Table 8 The performance of DPML is evaluated under three distinct scenarios: absence of dynamic programming (DG), absence of meta-learning (Meta), and absence of the task-actor encoder (TAE)

Discussion

A range of experiments has substantiated the efficiency and effectiveness of the proposed method, and the underlying reasons can be summarized as follows: Firstly, by leveraging meta-learning, we circumvent the need for excessive individual models, thereby streamlining the computational complexity associated with identifying the complete Pareto set. Secondly, incorporating dynamic programming principles within our meta-models empowers us to decompose and address the intricacies of MOO effectively. Integrating divide-and-conquer strategies with meta-learning enhances solution quality and enables us to navigate the MOO more efficiently.

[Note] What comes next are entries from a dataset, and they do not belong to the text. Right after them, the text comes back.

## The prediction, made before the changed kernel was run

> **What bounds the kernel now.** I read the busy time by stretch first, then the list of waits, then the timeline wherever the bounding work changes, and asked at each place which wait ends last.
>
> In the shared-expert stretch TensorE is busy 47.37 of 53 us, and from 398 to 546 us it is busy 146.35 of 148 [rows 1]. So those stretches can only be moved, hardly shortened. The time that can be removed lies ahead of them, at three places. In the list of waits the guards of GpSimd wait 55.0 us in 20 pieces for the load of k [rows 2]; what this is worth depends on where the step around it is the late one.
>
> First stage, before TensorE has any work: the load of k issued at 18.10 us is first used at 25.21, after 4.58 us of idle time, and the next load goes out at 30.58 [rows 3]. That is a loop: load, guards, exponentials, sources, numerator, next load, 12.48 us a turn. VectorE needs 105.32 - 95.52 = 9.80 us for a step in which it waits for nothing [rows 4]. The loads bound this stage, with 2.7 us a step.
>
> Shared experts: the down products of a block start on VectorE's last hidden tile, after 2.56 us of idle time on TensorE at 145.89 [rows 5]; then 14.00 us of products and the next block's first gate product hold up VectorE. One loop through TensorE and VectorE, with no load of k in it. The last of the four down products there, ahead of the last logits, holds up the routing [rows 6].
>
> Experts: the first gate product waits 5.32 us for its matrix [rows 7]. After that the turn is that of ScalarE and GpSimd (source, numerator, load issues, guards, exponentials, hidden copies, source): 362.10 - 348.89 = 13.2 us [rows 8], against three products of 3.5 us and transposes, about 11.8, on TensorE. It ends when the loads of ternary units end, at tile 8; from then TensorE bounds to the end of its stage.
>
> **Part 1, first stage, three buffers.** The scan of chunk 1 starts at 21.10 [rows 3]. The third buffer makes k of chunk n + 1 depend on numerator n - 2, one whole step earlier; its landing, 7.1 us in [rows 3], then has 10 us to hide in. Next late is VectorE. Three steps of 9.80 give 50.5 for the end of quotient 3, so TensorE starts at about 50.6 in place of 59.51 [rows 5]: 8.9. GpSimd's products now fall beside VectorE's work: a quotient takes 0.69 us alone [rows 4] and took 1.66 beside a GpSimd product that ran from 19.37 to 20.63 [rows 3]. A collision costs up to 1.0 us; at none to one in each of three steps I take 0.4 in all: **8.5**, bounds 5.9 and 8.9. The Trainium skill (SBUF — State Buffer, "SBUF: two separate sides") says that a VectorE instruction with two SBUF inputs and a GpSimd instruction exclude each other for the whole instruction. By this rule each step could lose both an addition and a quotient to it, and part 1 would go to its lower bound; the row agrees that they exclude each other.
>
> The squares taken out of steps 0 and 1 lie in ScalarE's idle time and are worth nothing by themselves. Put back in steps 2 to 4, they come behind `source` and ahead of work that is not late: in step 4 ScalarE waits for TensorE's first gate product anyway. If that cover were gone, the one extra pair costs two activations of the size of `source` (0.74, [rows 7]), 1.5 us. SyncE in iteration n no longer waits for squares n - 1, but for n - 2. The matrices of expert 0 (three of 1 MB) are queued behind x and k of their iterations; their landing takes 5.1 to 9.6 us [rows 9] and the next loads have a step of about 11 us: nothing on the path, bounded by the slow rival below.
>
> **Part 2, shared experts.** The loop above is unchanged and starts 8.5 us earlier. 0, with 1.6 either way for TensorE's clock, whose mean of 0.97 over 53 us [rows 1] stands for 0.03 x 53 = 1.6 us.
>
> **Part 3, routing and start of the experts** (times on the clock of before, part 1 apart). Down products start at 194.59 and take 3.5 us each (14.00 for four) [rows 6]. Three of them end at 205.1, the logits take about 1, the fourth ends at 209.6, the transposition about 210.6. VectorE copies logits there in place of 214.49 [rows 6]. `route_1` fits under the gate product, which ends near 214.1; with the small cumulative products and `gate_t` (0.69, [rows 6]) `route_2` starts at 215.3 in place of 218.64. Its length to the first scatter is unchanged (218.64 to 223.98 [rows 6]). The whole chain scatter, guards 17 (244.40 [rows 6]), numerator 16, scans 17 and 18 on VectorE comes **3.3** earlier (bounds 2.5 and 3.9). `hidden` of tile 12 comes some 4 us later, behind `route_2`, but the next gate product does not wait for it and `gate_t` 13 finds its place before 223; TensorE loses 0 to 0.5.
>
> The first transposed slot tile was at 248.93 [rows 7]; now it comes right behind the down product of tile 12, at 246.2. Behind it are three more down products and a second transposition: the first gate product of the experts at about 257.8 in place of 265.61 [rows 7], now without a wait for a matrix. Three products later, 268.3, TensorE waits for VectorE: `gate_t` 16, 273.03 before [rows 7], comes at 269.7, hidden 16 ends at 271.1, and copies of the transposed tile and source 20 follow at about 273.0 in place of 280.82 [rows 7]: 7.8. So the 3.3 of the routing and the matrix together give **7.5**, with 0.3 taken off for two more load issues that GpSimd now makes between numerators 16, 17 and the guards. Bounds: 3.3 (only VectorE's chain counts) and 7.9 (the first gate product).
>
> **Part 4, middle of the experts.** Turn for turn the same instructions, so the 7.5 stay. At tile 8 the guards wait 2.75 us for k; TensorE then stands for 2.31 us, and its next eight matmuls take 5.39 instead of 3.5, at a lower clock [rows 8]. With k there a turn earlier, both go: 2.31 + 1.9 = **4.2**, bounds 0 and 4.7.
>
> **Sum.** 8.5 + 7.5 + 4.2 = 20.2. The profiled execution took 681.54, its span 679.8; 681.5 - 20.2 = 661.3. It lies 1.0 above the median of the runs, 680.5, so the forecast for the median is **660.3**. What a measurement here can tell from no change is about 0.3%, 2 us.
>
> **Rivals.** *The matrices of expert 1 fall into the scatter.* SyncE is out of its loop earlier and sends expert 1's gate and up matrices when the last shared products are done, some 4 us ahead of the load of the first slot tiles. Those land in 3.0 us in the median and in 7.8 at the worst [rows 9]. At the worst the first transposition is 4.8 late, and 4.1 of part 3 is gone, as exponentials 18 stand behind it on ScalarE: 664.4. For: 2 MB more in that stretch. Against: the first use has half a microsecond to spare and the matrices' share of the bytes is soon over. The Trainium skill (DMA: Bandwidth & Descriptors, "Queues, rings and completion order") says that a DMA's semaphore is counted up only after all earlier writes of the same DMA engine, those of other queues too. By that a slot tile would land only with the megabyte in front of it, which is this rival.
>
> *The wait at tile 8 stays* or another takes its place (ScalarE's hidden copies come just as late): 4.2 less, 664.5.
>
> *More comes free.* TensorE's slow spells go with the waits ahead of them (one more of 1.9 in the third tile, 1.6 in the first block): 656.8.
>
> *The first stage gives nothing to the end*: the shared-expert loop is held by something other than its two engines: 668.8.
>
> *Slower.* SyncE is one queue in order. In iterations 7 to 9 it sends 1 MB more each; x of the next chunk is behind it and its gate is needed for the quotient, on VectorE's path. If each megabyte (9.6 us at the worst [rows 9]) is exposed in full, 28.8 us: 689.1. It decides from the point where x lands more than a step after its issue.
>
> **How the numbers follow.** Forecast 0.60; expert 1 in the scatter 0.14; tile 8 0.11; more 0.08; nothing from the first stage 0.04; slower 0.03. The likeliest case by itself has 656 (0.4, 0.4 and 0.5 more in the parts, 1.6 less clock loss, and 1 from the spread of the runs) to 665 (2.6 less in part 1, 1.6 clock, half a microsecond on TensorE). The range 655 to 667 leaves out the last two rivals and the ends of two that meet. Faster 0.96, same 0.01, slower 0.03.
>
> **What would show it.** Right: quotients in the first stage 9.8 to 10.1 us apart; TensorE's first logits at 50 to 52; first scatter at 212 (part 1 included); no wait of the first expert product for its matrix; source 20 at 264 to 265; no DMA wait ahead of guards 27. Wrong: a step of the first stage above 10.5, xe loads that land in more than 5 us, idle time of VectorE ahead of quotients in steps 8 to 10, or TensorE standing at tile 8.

The capacity of deep learning tends to enhance as the model’s complexity increases. However, this increased complexity also creates a computational burden, necessitating additional computing resources. Furthermore, when utilizing deep meta-reinforcement learning to simulate dynamic programming, the meticulous design of neural networks is essential to preserve their differentiability, resulting in a relatively higher overall workload. To address these concerns, we have taken measures to balance the capacity and complexity of our deep learning model. We have optimized the computational efficiency by carefully designing our neural networks to maintain differentiability, thereby reducing the overall workload. Additionally, we have carefully managed the allocation of computing resources to ensure efficient utilization while maximizing the model’s capacity for enhanced performance.

Conclusion

We propose a novel meta-reinforcement learning approach based on dynamic programming to tackle real-world multi-objective routing optimization problems. Our method introduces a policy network with a transformer architecture designed for complex routing problems. This transformer allows the policy network to capture and utilize rich contextual information from nodes and graphs. To incorporate meta-learning into the RL framework, we introduce a meta-critic network that leverages multiple tasks. This network comprises a task-actor encoder and a meta-value network, which work together to guide the policy network in handling diverse sub-problems. The meta-value network is constructed using a meta-attention network, which combines meta-knowledge to approximate the value function. Additionally, we employ a GRU-based task-actor encoder to provide historical trajectories for the meta-critics, enhancing the effectiveness of RL training in practical scenarios.